[Extracted entries — start]
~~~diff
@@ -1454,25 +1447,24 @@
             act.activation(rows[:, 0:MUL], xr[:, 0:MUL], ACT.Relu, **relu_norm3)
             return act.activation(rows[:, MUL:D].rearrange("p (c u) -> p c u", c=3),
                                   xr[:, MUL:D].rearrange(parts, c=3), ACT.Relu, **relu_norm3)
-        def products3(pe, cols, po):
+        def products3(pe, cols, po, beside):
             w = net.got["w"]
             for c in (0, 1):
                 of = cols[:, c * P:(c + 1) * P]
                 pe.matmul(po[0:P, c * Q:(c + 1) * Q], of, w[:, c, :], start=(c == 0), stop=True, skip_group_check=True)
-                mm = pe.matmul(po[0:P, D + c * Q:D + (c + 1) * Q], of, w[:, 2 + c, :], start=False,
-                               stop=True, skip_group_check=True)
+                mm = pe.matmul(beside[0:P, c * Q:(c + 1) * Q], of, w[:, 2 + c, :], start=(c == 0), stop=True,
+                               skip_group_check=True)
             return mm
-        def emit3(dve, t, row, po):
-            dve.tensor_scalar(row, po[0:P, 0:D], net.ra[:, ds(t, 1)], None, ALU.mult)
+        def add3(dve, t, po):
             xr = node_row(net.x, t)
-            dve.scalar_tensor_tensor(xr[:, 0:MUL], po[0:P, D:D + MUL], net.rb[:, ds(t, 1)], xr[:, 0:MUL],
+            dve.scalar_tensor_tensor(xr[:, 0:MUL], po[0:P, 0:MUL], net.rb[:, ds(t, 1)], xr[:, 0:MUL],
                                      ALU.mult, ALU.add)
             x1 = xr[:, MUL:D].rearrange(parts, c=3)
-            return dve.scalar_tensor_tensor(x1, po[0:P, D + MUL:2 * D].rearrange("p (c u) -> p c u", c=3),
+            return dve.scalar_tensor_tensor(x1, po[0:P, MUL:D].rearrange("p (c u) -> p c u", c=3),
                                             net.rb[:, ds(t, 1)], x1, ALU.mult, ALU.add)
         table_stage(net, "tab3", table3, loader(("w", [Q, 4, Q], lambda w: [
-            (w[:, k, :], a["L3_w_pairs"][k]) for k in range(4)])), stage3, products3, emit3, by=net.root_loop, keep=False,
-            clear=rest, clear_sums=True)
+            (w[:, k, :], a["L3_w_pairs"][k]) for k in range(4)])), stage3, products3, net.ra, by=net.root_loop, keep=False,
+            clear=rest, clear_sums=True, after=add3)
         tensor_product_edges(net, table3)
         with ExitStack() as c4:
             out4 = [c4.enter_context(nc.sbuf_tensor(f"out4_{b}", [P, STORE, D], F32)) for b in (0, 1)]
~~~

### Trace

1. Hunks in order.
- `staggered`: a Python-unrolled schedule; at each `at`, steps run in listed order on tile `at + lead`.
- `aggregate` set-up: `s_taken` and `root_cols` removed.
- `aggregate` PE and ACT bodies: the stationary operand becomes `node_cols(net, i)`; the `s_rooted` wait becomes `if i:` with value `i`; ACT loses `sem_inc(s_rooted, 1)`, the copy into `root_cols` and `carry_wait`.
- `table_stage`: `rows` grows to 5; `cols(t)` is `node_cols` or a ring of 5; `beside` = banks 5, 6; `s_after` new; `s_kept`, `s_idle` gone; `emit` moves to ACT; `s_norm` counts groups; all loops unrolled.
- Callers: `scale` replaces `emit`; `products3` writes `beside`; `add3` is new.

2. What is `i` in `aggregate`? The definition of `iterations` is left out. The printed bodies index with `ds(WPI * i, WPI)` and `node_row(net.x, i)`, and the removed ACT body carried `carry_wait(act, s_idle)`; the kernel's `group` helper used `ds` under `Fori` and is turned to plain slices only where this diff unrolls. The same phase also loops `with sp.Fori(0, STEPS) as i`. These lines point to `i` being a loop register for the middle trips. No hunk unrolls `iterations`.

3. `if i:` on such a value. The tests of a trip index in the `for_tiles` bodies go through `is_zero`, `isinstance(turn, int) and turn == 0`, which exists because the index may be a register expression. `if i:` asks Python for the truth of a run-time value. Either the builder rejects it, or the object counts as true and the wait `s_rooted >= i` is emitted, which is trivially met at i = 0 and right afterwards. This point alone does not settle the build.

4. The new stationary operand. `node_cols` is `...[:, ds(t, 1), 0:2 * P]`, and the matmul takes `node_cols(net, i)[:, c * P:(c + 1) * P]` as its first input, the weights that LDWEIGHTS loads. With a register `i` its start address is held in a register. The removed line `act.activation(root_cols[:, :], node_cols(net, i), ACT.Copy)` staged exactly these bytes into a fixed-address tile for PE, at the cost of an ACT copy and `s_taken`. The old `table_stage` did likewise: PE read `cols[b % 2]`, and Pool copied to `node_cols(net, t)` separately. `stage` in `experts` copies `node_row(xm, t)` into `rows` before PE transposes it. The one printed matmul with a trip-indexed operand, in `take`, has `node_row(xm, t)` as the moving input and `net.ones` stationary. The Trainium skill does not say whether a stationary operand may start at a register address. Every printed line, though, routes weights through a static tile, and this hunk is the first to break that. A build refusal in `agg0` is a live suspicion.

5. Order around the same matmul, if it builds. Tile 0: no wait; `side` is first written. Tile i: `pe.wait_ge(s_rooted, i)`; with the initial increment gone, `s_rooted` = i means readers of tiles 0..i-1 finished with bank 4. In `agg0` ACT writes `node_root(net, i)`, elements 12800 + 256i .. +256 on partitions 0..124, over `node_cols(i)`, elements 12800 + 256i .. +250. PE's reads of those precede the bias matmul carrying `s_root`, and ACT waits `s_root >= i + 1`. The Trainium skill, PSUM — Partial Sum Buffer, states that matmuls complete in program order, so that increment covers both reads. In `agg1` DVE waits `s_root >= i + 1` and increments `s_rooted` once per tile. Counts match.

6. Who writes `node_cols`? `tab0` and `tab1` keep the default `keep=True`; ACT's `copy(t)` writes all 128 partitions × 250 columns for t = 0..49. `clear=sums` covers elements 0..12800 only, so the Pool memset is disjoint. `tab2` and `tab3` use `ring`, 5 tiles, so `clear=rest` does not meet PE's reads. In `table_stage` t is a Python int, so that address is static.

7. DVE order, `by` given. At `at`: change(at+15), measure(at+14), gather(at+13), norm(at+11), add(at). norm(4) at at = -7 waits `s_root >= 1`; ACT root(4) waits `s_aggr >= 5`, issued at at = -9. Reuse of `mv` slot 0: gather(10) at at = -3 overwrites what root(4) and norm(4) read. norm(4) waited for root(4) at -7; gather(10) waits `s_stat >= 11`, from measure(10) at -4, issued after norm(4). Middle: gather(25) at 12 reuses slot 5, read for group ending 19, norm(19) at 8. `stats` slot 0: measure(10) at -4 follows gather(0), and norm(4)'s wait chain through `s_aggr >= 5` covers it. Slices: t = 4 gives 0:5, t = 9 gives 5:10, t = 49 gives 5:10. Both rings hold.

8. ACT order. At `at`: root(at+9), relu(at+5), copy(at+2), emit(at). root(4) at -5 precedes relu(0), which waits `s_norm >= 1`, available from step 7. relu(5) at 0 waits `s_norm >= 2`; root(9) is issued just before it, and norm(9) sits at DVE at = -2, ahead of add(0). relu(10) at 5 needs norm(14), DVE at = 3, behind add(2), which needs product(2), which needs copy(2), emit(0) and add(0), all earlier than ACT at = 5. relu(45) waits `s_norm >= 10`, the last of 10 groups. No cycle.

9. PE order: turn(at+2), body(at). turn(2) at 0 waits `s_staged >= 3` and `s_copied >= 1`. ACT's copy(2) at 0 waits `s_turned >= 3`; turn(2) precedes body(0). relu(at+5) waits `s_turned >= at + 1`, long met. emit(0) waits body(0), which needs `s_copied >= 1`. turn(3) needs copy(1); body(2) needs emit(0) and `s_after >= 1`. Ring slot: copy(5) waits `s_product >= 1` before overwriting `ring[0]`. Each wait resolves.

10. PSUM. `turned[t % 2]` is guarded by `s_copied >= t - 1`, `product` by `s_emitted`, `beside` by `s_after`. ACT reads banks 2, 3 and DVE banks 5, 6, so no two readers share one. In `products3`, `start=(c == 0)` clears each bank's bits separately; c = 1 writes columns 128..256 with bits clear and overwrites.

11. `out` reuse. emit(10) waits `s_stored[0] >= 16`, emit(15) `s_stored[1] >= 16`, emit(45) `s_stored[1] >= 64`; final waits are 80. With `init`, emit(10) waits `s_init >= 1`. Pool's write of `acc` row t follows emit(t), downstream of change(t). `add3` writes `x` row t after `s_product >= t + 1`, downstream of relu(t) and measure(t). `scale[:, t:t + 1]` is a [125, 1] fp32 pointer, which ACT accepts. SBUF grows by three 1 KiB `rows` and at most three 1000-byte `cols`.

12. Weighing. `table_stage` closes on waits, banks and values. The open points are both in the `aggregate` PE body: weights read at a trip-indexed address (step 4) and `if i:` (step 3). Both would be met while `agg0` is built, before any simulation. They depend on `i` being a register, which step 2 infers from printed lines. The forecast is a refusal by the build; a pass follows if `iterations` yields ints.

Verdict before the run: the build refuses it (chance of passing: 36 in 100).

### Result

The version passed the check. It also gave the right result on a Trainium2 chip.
[Extracted entries — finish]
What to work on: Where a line above contains the word "banks", copy that line.

Output below:
- `table_stage`: `rows` grows to 5; `cols(t)` is `node_cols` or a ring of 5; `beside` = banks 5, 6; `s_after` new; `s_kept`, `s_idle` gone; `emit` moves to ACT; `s_norm` counts groups; all loops unrolled.
10. PSUM. `turned[t % 2]` is guarded by `s_copied >= t - 1`, `product` by `s_emitted`, `beside` by `s_after`. ACT reads banks 2, 3 and DVE banks 5, 6, so no two readers share one. In `products3`, `start=(c == 0)` clears each bank's bits separately; c = 1 writes columns 128..256 with bits clear and overwrites.
12. Weighing. `table_stage` closes on waits, banks and values. The open points are both in the `aggregate` PE body: weights read at a trip-indexed address (step 4) and `if i:` (step 3). Both would be met while `agg0` is built, before any simulation. They depend on `i` being a register, which step 2 infers from printed lines. The forecast is a refusal by the build; a pass follows if `iterations` yields ints.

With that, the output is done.